> _ACTION ITEM_: Your answer should be only the lines below from the one with "with pe.Fori(first, end)" to the one with "window(j, s_win)", repeated exactly, ends included.

> _RECORDS PROVIDED_:
+-------+

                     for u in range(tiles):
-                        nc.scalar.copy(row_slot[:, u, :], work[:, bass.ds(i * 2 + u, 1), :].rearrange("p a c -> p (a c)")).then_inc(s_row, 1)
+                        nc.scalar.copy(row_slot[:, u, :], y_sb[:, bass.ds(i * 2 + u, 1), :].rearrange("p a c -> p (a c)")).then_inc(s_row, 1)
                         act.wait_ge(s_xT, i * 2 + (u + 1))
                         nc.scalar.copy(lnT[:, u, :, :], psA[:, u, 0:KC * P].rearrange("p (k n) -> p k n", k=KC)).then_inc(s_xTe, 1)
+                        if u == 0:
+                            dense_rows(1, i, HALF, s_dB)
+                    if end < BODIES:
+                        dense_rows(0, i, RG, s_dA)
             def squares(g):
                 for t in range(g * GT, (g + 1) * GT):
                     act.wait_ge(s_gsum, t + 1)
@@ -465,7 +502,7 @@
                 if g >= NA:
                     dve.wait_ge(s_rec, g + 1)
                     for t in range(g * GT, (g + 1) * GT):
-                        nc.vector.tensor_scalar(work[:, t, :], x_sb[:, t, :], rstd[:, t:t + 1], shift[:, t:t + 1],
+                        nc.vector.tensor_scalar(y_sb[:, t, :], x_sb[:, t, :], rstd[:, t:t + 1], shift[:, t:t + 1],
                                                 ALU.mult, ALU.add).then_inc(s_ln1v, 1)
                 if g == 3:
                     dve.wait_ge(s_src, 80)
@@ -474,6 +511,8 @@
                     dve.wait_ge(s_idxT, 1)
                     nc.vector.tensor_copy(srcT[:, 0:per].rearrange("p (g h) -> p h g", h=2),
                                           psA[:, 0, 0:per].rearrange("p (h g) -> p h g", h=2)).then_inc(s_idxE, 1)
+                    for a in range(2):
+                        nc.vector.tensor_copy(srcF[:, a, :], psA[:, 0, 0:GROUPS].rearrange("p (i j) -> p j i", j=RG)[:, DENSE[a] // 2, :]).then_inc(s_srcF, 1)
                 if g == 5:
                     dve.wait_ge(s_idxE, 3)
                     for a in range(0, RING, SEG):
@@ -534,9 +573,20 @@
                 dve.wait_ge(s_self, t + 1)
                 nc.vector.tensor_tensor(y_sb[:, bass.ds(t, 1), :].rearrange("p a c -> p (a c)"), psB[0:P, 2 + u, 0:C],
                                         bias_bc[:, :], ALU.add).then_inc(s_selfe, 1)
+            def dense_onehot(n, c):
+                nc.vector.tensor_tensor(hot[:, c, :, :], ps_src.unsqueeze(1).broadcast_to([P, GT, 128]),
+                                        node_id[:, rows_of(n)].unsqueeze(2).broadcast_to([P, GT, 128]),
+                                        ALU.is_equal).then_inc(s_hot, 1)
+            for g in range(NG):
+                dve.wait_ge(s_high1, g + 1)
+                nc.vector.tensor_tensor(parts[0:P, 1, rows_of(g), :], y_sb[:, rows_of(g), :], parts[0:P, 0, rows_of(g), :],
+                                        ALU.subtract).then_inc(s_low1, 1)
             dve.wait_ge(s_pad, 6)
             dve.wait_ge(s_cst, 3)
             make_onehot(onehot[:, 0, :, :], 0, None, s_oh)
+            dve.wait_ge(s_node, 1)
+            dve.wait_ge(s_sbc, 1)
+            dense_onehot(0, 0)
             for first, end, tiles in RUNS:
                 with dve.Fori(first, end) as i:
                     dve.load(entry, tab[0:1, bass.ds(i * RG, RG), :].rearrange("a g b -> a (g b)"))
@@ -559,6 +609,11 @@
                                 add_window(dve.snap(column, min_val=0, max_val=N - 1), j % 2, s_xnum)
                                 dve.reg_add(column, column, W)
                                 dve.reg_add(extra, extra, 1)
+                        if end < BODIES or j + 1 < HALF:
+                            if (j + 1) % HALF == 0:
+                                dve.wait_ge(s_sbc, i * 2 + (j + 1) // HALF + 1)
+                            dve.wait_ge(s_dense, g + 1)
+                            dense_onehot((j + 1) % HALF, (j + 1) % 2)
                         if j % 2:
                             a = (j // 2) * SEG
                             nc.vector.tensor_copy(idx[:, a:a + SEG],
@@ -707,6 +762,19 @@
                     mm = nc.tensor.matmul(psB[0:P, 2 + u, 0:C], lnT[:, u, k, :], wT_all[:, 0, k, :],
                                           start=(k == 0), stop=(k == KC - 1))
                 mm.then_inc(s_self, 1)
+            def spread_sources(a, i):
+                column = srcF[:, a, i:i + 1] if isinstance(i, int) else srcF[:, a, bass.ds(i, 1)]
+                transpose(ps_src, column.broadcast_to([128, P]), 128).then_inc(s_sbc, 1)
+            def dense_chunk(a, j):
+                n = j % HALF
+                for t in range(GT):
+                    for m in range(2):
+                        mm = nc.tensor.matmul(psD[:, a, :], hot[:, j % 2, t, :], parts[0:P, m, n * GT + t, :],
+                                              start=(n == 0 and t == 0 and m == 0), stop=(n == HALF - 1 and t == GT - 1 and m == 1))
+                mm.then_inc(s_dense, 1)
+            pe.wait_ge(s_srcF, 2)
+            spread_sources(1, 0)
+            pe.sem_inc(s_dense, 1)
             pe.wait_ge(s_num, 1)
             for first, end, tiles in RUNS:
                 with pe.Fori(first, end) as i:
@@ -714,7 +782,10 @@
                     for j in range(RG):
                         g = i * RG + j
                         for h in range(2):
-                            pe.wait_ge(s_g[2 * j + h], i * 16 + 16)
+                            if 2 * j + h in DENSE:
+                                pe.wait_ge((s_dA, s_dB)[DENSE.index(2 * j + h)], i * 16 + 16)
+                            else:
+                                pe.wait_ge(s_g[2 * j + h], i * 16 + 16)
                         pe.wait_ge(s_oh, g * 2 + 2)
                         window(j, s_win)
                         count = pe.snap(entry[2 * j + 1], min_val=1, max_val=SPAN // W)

+-------+

> _ANSWER_:
                 with pe.Fori(first, end) as i:
@@ -714,7 +782,10 @@
                     for j in range(RG):
                         g = i * RG + j
                         for h in range(2):
-                            pe.wait_ge(s_g[2 * j + h], i * 16 + 16)
+                            if 2 * j + h in DENSE:
+                                pe.wait_ge((s_dA, s_dB)[DENSE.index(2 * j + h)], i * 16 + 16)
+                            else:
+                                pe.wait_ge(s_g[2 * j + h], i * 16 + 16)
                         pe.wait_ge(s_oh, g * 2 + 2)
                         window(j, s_win)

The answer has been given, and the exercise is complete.